Mon propos n'est pas du tout de dénigrer la science. Elle reste le seul moyen que nous avons pour obtenir des connaissances objectives et pour comprendre des phénomènes non-intuitifs (je conseille au passage la lecture des miscellanées scientifiques de Marc Tertre). Y renoncer nous ferait sombrer dans l'"obscurantisme". La dérive vient de nos modes de pensée collectifs et politique en particulier; ils ont été imprégnés par la pensée scientifique de façon infidèle, mais envahissante, et persistent dans l'illusion déterministe. Le danger n'est pas la connaissance scientifique en tant que telle, la recherche n'est pas à proscrire, nous devons seulement nous affranchir de cette illusion que la science pourra tout comprendre, tout expliquer et tout résoudre.

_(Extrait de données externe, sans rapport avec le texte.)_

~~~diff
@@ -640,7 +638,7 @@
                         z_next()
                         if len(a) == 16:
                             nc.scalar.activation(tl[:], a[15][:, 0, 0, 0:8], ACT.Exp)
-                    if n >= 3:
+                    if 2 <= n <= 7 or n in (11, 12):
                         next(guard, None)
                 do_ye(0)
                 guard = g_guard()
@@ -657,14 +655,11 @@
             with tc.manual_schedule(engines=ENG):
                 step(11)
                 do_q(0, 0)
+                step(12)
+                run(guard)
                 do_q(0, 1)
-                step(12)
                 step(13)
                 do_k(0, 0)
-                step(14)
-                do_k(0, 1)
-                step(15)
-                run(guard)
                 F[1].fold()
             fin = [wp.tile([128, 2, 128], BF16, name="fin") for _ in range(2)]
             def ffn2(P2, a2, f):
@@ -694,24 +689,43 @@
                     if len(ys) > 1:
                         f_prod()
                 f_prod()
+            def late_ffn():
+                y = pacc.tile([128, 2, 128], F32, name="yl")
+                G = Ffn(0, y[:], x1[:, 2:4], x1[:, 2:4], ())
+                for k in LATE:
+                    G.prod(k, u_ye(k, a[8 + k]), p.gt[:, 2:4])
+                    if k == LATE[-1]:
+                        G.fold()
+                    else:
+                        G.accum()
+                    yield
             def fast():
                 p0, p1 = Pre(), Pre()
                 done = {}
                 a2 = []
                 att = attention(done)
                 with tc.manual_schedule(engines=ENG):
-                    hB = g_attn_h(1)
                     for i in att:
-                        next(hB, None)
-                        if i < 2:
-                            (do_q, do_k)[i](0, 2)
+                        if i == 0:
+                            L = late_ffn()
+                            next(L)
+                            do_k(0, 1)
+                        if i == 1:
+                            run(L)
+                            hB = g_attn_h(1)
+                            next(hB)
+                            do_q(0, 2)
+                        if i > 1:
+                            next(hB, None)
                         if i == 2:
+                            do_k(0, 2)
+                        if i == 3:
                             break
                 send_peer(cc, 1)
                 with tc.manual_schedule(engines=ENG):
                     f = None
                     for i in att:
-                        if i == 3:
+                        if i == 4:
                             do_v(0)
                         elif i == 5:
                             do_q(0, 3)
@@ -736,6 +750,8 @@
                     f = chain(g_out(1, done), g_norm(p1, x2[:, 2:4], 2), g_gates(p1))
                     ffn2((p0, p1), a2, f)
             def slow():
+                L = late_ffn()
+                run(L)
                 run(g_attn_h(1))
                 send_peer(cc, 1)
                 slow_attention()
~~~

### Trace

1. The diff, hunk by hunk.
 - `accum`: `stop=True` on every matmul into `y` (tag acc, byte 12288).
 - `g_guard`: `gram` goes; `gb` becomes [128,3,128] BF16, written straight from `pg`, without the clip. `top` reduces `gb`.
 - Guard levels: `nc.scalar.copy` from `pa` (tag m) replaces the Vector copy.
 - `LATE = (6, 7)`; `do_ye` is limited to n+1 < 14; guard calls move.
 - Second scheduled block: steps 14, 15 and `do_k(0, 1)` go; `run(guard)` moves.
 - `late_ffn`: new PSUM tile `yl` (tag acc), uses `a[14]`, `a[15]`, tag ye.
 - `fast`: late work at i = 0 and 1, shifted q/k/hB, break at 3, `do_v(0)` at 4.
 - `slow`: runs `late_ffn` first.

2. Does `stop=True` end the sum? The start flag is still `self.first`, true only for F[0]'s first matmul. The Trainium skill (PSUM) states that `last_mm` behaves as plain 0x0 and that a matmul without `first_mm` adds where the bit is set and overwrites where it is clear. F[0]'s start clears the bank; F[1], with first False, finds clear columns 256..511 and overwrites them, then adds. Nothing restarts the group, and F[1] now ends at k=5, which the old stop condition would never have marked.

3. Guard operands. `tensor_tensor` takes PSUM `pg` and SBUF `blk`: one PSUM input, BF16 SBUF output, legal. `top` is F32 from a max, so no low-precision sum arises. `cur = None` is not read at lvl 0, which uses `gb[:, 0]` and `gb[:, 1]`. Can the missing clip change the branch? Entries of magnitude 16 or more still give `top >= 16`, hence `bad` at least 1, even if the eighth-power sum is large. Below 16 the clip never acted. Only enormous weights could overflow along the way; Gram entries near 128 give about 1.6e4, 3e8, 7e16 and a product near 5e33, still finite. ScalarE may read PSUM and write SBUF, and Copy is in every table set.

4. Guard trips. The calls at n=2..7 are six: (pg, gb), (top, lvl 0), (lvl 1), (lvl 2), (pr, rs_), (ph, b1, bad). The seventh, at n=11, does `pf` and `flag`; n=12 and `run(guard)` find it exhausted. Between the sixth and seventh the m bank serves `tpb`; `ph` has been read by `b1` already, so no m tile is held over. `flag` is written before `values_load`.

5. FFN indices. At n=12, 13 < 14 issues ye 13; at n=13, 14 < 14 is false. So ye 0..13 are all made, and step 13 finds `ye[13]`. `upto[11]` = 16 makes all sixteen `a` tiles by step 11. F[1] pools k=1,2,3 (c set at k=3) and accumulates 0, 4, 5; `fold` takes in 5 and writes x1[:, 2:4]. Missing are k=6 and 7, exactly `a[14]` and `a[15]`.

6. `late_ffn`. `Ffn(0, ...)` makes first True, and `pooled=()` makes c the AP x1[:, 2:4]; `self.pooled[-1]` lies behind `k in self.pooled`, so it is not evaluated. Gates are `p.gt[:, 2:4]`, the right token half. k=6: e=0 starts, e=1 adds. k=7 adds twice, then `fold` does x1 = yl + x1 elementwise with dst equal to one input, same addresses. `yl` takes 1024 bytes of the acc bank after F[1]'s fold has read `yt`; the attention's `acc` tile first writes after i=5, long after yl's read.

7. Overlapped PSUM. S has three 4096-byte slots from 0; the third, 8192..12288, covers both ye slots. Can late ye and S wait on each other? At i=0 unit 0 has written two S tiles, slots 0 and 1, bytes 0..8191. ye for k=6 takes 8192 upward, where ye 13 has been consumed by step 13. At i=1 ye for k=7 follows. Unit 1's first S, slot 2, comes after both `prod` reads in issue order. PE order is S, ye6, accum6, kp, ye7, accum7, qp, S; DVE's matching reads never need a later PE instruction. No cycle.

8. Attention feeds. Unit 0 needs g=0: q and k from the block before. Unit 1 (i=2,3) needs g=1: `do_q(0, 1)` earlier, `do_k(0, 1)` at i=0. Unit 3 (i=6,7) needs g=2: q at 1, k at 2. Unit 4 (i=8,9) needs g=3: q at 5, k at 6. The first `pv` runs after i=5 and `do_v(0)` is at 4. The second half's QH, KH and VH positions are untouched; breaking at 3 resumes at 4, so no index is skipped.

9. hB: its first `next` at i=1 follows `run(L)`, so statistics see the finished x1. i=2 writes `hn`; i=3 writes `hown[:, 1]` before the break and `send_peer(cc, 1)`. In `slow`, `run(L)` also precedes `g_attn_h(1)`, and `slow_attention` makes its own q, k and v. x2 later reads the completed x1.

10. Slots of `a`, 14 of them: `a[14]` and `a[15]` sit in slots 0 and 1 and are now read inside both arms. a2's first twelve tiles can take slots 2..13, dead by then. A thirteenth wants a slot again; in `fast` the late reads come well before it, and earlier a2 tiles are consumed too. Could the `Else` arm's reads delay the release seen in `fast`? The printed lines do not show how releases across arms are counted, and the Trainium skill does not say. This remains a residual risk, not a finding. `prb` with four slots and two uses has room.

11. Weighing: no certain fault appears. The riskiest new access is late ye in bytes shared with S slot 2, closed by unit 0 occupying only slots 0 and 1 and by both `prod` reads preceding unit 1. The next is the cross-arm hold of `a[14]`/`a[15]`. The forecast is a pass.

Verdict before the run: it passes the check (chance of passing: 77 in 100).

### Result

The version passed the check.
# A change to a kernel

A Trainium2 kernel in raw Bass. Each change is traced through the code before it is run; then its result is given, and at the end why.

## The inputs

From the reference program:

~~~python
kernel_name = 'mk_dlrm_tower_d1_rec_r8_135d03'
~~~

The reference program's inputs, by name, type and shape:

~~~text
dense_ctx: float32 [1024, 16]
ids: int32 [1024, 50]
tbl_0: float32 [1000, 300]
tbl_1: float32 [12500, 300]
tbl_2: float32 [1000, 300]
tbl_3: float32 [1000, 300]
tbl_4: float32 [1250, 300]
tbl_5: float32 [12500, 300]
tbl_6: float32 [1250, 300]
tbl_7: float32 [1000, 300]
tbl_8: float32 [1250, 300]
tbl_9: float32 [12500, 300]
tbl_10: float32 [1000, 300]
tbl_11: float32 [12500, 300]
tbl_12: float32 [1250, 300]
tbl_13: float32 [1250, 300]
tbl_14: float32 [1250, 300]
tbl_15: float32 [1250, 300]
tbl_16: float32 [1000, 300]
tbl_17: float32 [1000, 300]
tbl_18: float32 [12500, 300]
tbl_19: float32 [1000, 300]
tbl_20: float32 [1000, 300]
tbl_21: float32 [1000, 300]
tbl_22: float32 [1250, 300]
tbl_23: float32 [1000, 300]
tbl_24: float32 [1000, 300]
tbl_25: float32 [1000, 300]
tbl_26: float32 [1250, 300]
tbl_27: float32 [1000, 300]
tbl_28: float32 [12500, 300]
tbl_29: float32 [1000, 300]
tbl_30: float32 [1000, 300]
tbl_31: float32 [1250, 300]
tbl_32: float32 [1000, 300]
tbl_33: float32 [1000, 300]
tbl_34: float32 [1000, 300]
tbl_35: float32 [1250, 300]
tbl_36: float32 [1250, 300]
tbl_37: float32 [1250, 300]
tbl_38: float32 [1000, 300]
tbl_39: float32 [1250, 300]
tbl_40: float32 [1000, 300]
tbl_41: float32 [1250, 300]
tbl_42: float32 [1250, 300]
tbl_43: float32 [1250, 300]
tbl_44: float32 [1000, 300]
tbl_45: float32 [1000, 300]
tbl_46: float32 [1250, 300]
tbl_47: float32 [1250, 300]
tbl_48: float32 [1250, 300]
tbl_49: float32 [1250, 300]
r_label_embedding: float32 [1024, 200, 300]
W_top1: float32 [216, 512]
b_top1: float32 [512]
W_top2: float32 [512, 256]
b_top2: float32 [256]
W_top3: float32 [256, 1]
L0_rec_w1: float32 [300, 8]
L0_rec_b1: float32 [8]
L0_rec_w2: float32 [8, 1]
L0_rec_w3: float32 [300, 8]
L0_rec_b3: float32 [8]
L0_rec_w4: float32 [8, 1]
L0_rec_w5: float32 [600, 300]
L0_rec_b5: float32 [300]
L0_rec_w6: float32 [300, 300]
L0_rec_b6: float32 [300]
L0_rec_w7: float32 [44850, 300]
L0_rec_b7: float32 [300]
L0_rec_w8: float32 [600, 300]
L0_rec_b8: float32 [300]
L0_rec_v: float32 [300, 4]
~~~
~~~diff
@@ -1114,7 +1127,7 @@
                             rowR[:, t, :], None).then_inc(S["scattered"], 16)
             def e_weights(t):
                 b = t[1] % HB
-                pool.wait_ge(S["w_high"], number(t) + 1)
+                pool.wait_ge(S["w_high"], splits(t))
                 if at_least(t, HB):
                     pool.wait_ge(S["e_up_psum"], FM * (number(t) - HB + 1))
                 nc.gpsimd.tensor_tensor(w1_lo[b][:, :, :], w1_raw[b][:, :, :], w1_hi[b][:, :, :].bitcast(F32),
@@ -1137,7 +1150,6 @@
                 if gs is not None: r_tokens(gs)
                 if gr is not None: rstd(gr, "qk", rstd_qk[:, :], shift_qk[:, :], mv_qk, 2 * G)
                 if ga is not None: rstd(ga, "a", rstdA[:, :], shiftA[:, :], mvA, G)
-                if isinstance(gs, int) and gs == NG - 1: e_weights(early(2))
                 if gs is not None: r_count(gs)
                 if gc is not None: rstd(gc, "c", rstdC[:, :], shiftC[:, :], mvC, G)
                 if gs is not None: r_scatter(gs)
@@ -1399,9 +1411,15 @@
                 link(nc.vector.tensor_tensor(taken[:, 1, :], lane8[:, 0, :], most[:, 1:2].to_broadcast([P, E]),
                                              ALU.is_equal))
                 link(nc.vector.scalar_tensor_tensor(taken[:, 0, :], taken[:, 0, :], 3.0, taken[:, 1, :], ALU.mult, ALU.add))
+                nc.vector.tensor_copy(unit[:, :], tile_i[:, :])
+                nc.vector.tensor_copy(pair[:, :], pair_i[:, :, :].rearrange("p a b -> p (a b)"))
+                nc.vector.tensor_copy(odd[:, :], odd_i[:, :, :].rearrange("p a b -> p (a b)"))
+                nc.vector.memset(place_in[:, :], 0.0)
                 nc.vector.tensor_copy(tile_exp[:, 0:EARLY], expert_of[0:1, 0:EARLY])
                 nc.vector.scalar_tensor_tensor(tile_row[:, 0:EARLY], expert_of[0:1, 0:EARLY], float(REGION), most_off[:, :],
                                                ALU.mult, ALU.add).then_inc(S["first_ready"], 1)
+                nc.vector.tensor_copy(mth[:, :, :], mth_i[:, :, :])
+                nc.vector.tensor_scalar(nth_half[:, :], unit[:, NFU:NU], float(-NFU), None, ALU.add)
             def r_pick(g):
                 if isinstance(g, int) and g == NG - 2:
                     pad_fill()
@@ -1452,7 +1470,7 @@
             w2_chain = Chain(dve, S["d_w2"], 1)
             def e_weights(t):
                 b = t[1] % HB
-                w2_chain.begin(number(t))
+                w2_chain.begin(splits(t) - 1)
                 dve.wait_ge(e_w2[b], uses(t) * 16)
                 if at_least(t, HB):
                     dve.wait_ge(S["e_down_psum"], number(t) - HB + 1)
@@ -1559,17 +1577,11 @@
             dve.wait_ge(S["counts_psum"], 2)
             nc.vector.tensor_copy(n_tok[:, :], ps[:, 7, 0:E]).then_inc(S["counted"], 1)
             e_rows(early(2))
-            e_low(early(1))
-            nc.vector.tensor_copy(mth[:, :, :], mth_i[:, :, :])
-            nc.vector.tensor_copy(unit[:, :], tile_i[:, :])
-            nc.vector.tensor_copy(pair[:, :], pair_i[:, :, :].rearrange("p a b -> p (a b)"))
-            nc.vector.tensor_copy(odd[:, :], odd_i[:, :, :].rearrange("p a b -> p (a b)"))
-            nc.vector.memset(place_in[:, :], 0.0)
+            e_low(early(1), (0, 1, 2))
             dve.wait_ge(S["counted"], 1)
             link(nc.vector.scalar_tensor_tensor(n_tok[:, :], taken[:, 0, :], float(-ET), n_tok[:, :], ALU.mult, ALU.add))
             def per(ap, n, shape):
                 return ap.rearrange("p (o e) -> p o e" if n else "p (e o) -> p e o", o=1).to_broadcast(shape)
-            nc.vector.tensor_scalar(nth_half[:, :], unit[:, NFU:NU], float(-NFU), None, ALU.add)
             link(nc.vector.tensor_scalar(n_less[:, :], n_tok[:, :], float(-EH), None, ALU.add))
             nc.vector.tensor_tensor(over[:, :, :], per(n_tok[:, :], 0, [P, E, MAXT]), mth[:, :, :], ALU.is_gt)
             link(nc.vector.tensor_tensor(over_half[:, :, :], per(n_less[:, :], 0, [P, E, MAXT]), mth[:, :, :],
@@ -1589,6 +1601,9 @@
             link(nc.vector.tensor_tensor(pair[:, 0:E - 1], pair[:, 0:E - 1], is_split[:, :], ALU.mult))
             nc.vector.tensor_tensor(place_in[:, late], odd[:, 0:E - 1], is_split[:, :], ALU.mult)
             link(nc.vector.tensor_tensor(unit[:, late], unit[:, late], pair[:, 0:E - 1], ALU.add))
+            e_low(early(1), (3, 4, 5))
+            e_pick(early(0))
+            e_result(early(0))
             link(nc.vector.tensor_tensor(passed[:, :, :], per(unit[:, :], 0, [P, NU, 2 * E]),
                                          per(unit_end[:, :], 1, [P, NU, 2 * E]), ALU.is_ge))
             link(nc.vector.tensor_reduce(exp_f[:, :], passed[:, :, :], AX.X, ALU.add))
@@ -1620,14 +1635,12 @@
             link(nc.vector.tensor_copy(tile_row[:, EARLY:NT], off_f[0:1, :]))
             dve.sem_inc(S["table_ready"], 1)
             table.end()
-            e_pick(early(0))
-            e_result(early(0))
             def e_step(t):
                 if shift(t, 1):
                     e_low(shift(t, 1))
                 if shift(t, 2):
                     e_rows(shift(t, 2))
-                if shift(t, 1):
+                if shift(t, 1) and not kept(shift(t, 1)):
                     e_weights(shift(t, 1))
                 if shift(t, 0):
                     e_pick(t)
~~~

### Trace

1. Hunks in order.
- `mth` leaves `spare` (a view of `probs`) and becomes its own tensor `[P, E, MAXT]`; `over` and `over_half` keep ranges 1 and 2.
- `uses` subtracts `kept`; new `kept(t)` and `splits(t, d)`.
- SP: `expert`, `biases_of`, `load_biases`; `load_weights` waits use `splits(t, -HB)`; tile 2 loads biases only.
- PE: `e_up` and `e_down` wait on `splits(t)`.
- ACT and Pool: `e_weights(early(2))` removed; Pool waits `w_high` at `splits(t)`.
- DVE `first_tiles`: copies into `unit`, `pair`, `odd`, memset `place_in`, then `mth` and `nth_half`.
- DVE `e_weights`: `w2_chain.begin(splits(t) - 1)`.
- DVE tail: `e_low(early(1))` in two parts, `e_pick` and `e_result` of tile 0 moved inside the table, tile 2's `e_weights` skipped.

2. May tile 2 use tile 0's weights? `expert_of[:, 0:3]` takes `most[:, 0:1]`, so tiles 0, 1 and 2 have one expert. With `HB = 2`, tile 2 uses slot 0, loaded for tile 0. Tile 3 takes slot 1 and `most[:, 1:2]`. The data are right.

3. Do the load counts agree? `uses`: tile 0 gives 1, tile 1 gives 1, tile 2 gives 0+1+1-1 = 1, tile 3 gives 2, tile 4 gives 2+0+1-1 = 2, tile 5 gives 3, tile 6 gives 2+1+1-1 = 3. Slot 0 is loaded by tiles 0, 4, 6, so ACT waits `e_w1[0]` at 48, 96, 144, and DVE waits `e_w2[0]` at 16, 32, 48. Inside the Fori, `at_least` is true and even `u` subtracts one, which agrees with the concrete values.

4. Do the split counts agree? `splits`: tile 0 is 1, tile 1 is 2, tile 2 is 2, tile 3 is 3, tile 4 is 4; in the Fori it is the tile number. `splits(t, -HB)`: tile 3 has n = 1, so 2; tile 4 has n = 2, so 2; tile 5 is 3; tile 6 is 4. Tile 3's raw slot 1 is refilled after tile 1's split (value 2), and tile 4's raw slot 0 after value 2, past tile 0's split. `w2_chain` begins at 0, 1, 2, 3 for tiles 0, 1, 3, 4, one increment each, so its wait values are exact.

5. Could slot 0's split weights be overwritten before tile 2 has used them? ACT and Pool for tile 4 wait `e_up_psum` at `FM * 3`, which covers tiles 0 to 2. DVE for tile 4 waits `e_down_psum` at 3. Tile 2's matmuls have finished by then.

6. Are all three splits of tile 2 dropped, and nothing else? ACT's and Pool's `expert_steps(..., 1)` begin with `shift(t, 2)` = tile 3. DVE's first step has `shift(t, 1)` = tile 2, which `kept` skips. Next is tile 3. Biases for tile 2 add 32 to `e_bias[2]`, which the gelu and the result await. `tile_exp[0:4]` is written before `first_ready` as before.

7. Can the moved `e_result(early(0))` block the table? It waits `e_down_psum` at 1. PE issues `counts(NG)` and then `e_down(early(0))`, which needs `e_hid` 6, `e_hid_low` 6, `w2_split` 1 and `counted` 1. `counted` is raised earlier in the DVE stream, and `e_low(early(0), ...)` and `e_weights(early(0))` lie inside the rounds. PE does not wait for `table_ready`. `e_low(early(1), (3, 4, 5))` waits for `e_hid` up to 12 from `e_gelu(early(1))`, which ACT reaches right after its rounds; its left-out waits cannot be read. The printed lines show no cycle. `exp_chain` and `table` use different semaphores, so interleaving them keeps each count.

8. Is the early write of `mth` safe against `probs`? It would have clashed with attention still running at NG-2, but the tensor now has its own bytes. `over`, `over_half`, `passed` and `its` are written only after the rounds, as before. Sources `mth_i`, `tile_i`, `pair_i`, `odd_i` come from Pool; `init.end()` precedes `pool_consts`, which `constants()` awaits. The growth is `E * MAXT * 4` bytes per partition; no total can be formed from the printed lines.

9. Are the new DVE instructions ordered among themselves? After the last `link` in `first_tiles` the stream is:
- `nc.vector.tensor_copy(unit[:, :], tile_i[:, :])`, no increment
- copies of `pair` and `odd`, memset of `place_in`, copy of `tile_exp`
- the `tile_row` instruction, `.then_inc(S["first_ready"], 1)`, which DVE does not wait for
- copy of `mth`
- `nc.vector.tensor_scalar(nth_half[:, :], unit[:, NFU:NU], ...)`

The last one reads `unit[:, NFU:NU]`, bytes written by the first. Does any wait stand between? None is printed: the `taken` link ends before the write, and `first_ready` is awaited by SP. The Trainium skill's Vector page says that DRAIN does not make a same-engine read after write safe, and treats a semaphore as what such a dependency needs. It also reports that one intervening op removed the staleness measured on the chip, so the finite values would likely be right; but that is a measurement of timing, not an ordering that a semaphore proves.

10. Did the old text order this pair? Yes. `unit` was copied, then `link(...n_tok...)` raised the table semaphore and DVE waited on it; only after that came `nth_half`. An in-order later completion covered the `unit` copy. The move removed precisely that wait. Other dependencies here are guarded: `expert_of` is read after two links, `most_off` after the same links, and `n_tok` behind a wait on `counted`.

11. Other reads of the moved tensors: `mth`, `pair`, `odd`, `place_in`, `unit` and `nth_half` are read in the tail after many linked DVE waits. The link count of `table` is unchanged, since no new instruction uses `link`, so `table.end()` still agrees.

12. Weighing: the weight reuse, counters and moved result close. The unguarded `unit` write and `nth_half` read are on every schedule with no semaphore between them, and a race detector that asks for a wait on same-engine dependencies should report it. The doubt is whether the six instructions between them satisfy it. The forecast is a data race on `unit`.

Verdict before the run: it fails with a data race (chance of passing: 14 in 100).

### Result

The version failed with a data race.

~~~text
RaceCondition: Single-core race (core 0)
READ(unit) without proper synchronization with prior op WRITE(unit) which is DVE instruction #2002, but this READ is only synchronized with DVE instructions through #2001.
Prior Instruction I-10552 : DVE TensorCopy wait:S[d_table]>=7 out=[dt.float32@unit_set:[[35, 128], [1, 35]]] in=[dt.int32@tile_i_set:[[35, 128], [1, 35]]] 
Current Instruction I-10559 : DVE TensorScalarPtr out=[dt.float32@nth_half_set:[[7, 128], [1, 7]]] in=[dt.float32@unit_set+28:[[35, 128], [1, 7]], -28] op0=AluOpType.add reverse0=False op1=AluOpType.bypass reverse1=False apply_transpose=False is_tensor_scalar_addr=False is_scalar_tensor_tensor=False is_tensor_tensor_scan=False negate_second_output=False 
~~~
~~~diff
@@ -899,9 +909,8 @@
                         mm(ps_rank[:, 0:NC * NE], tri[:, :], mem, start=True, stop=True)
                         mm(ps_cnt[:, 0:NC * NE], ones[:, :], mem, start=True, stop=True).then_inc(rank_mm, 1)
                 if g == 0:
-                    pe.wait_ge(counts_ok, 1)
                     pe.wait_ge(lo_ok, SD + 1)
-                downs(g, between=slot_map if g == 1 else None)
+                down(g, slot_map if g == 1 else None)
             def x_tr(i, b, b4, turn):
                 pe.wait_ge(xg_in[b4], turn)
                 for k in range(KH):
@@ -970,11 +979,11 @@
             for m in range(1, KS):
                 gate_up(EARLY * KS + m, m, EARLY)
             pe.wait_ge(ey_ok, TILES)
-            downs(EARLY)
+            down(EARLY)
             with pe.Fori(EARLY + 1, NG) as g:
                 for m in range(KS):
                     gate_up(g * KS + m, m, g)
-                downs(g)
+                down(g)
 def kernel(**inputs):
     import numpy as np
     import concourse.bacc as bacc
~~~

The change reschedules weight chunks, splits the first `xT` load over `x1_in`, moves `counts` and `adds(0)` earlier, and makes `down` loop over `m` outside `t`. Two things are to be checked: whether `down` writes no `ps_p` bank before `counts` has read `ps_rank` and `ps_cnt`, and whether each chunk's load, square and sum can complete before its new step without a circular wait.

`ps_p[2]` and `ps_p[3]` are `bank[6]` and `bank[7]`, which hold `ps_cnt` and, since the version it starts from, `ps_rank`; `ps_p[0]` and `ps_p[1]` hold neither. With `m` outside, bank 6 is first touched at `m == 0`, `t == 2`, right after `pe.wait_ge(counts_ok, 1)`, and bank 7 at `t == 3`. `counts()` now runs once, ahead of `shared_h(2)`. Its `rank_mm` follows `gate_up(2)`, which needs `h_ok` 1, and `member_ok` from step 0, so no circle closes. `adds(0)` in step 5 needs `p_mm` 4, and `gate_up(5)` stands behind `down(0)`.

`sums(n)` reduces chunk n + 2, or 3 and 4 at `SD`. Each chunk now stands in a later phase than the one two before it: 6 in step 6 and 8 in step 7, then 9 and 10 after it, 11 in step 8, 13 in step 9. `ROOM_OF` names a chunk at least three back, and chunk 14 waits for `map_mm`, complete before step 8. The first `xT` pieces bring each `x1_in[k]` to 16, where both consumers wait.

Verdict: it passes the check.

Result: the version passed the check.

L'économie en est sans doute le paroxysme. Elle a un rôle prépondérant dans les discours et les affaires publiques (que ce soit chez les néo-libéraux ou leurs contradicteurs), or les sciences économiques restent une pure construction humaine, un univers théorique et déterministe qui pour "fonctionner" fait abstraction des contraintes extérieures, les minore, voire les ignore. C'est ainsi que les catastrophes naturelles peuvent devenir bénéfiques (elles stimulent la croissance) et les ressources naturelles inépuisables (toute pénurie stimule l'innovation et la découverte de substituts). Une telle construction théorique a un intérêt intrinsèque en tant qu'étude des activités productives et des échanges humains, mais ne doit pas étouffer et occulter les autres aspects de la vie.

En cette époque trouble, notre raison peine à convaincre nombre d'entre nous de préserver la biodiversité. Les scientifiques sont en première ligne: ils nous dressent des rapports de plus en plus alarmants qui pourtant nous laissent en grande majorité sans réaction significative (décideurs comme électeurs), comme si la "sur-rationalisation" de notre façon de penser nous empêchait de ressentir la gravité de la situation. Certains s'efforcent d'afficher un prix aux "services" rendus par les écosystèmes, comme pour provoquer des stimulus dans notre réalité économique quotidienne, et compenser l'inhibition de notre affect envers l'environnement physique. Peine perdue car nous ne serons jamais en mesure d'anticiper toutes les conséquences des destructions de la nature, système bien trop complexe pour notre entendement.

Dans nombre de cultures, la Nature est considérée comme une mère. Au moment de prendre soin de sa mère, personne n'aurait l'idée d'évaluer les services qu'elle pourrait encore rendre. Les peuples autochtones survivants ont conservé cette sensibilité à la Nature (comme Daiara Tukano, militante indigène d’Amazonie). Apprenons à les écouter, ne les considérons plus comme des arriérés, car ils pourraient nous aider à retrouvons une morale qui nous engage à préserver la Nature pour ce qu'elle est, et non pour l'intérêt immédiat qu'on lui attribue.

Bien entendu, scientifiquement parlant, la nature est ce qu'elle est et n'a aucun avis sur l'humain (aucun avis tout court même). Ce qui est en jeu est notre façon d'être au monde. L'homme n'est pas une machine qui exécute des algorithmes et fonctionne de façon parfaitement logique et rationnelle. Il ne peut pas vivre sans émotion, sans sentiments. L'erreur serait de penser que la science et la raison permettraient à l'humain de l'affranchir des croyances et des mythes, de le faire fonctionner comme une machine. Dans la continuité des progrès scientifiques, nous nous sommes abstraits de mythes antérieurs, nous feignons de n'agir et de décider que de façon parfaitement rationnelle (tel un "homo economicus"), mais avons en fait construit de nouveaux mythes (comme l'illusion de toute puissance que nous conférerait les sciences et techniques).

Les mythes de "la mère Nature", sont un moyen qu'ont trouvé des sociétés humaines pour vivre en équilibre avec leur environnement immédiat. Il ne sont pas transposables directement à notre société, mais peuvent nous inspirer pour reconstruire un mode de pensée et une mythologie compatibles avec la réalité de notre époque (dont la science est une composante fondamentale) et l'impérieuse nécessité de trouver un équilibre avec la biosphère (ou la Nature, choisissez le mot qui vous convient le mieux !).